# WORK ORDER
Use the entries below and reproduce exactly the lines from the one containing "u == UNROLL" down to the one containing "shared_add(i)", both of them included.

# RECORDS SHOWN

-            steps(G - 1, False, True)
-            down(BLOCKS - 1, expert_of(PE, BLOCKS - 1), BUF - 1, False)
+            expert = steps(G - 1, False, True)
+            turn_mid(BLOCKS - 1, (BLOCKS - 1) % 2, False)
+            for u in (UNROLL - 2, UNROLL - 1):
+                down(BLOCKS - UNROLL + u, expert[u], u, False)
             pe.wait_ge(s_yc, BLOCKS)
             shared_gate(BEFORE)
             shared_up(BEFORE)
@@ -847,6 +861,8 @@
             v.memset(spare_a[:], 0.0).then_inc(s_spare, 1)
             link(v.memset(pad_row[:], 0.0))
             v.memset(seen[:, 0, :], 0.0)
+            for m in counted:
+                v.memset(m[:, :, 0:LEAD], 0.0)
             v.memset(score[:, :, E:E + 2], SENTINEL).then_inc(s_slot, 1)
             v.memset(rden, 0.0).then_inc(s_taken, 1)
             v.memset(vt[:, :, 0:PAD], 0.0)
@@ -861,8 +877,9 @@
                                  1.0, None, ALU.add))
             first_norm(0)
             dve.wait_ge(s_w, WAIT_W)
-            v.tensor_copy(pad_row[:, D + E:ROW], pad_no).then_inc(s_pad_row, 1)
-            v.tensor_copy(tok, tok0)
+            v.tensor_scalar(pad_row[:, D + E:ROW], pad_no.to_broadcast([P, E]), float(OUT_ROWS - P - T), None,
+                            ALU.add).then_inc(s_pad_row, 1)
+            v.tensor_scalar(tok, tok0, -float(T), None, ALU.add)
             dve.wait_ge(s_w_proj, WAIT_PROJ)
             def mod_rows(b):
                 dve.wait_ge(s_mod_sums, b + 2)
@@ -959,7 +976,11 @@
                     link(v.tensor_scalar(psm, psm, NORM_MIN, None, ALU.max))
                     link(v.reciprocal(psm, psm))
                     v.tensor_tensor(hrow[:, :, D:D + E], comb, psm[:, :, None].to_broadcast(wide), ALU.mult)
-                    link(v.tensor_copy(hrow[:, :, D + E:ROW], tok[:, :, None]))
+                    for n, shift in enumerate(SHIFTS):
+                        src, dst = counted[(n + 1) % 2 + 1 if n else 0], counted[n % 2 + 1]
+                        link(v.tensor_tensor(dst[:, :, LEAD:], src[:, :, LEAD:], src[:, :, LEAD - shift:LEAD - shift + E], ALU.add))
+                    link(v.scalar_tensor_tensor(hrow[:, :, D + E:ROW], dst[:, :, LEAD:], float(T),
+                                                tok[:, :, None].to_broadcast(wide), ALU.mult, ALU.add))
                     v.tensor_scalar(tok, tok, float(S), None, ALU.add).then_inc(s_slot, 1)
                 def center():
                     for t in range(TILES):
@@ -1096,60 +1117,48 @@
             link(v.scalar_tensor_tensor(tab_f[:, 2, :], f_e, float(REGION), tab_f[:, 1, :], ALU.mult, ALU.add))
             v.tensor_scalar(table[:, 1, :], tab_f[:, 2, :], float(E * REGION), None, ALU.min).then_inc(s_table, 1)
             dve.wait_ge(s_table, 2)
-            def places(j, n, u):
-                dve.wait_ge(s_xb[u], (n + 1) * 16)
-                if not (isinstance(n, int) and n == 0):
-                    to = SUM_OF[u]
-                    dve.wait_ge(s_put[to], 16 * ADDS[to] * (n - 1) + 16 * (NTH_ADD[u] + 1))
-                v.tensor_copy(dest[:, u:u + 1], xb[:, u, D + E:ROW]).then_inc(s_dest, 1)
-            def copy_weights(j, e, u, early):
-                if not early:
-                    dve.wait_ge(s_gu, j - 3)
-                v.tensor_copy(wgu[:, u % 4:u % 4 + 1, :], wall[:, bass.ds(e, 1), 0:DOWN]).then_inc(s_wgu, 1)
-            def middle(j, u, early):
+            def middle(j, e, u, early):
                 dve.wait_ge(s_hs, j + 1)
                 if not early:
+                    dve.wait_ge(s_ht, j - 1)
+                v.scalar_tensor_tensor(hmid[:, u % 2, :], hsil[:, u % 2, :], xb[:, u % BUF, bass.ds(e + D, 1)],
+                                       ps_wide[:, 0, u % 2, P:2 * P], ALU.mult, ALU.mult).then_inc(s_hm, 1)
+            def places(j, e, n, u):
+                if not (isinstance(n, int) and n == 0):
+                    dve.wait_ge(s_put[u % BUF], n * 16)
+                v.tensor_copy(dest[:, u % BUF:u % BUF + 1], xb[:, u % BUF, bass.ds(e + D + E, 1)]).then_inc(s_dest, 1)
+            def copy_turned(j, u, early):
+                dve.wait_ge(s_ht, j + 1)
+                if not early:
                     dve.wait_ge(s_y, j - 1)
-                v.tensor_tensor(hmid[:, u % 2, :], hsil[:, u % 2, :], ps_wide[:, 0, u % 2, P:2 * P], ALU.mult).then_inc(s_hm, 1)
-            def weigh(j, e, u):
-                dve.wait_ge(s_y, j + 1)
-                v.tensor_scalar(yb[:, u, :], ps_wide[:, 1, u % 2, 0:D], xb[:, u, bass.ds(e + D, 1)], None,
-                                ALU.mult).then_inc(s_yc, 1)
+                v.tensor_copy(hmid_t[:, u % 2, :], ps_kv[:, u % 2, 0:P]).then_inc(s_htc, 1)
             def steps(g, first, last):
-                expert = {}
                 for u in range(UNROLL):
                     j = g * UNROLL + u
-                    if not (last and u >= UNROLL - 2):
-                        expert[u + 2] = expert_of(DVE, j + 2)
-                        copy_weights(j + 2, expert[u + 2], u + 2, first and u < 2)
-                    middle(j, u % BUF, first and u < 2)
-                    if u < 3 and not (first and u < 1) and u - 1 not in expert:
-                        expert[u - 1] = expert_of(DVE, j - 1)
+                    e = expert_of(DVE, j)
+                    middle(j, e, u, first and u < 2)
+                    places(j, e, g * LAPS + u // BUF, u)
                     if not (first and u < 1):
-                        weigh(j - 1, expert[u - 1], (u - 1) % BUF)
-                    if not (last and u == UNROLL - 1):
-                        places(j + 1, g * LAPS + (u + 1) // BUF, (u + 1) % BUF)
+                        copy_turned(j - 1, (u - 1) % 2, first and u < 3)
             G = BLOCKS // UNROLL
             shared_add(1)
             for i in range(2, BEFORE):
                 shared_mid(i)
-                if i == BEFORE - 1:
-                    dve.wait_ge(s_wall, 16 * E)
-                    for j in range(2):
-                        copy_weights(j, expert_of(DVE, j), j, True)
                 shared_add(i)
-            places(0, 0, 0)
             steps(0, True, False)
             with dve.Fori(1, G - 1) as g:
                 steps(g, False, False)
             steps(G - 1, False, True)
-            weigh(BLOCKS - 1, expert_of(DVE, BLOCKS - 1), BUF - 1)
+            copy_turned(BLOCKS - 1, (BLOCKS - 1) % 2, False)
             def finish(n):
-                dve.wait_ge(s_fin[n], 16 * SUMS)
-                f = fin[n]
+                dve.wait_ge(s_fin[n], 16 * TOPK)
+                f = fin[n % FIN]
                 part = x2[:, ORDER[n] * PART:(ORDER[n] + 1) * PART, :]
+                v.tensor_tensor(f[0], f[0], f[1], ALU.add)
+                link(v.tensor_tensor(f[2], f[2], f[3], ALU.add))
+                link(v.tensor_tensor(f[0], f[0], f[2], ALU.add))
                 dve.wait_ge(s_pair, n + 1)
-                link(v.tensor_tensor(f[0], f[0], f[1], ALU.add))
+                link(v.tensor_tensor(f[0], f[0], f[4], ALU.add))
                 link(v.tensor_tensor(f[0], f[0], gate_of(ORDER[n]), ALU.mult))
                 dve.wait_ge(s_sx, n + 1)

# SOLUTION TO THIS EXERCISE
-                    if not (last and u == UNROLL - 1):
-                        places(j + 1, g * LAPS + (u + 1) // BUF, (u + 1) % BUF)
+                        copy_turned(j - 1, (u - 1) % 2, first and u < 3)
             G = BLOCKS // UNROLL
             shared_add(1)
             for i in range(2, BEFORE):
                 shared_mid(i)
-                if i == BEFORE - 1:
-                    dve.wait_ge(s_wall, 16 * E)
-                    for j in range(2):
-                        copy_weights(j, expert_of(DVE, j), j, True)
                 shared_add(i)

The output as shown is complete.